Task statement: All lines from the one that contains "Both memsets store" through the final line of the entries must be repeated exactly. No other lines belong in the output.

━━━━━━━━━━━━━━━━━━━━━━━━━━━━━━

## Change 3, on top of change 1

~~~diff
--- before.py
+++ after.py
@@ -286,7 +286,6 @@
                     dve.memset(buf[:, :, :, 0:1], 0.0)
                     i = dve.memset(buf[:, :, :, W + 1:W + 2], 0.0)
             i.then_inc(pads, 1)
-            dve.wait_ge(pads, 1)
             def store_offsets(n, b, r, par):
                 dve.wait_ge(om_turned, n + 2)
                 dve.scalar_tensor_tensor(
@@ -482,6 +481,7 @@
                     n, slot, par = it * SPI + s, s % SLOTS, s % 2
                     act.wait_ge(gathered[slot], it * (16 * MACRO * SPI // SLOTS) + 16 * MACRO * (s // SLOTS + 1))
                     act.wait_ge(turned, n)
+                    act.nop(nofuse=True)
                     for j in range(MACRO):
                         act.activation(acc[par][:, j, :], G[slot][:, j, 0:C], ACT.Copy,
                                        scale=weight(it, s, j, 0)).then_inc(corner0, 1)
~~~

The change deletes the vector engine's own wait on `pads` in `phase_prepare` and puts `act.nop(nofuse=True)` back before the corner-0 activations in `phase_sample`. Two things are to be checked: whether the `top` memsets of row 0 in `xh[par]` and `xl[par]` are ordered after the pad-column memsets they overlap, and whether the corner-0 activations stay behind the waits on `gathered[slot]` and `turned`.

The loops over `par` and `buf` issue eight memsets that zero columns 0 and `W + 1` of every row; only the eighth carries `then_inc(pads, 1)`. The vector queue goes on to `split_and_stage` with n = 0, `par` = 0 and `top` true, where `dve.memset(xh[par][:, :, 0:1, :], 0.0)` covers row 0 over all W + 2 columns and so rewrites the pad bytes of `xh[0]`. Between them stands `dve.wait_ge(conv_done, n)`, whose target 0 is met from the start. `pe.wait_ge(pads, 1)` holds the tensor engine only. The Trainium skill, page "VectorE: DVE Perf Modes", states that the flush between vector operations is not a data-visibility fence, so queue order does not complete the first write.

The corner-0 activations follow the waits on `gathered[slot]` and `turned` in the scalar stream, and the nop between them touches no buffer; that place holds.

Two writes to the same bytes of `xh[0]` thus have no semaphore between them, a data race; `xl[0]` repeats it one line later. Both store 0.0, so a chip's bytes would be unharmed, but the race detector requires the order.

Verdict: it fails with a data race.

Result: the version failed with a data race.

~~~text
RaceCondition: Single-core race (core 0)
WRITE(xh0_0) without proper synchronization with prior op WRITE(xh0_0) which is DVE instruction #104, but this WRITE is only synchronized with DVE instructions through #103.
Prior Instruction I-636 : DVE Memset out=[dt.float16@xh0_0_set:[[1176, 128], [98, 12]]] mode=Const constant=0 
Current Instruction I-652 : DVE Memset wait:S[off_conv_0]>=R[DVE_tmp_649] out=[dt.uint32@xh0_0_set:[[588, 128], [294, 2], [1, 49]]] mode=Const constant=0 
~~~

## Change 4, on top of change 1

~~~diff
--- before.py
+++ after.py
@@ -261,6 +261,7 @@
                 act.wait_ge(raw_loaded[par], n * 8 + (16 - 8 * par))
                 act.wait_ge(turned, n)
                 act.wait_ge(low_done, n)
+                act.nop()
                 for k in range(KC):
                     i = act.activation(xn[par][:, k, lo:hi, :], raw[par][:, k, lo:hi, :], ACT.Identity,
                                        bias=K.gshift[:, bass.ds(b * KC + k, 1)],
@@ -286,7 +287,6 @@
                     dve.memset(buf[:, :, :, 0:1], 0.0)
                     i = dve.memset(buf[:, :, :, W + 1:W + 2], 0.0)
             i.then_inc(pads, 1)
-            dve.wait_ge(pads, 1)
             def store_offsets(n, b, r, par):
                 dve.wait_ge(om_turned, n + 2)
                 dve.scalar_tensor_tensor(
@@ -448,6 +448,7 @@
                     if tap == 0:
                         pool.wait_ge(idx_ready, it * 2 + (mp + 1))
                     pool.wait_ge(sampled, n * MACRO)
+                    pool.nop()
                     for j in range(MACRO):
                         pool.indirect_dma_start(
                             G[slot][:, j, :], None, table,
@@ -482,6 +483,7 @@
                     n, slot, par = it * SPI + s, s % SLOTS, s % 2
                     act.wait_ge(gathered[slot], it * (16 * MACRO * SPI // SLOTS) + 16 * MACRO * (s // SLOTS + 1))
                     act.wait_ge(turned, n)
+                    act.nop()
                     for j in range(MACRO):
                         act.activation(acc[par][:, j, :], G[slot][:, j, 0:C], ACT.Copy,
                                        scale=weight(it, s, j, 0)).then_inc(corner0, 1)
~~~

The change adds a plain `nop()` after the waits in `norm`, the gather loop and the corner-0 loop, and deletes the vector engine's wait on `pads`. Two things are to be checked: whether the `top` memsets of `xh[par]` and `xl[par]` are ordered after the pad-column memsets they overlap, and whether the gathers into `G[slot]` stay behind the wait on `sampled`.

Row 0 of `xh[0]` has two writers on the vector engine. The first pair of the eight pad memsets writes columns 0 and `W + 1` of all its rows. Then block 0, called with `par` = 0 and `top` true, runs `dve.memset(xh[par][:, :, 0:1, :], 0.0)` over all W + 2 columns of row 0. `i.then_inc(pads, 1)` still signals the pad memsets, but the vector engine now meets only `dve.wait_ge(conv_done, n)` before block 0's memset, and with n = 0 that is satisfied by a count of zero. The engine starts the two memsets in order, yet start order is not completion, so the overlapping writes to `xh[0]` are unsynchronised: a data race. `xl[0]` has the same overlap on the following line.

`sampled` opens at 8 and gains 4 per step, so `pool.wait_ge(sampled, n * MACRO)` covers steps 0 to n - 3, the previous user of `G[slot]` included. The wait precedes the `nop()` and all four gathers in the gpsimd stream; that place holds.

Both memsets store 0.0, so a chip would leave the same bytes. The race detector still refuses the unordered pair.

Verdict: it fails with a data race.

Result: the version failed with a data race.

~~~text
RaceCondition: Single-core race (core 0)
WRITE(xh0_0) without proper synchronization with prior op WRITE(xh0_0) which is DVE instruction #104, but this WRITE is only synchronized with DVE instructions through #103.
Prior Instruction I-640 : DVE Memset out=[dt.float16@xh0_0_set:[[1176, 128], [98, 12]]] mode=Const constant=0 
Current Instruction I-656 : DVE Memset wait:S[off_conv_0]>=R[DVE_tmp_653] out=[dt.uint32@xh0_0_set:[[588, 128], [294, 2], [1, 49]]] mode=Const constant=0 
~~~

━━━━━━━━━━━━━━━━━━━━━━━━━━━━━━

Answer section:
Both memsets store 0.0, so a chip would leave the same bytes. The race detector still refuses the unordered pair.

Verdict: it fails with a data race.

Result: the version failed with a data race.

~~~text
RaceCondition: Single-core race (core 0)
WRITE(xh0_0) without proper synchronization with prior op WRITE(xh0_0) which is DVE instruction #104, but this WRITE is only synchronized with DVE instructions through #103.
Prior Instruction I-640 : DVE Memset out=[dt.float16@xh0_0_set:[[1176, 128], [98, 12]]] mode=Const constant=0 
Current Instruction I-656 : DVE Memset wait:S[off_conv_0]>=R[DVE_tmp_653] out=[dt.uint32@xh0_0_set:[[588, 128], [294, 2], [1, 49]]] mode=Const constant=0 
~~~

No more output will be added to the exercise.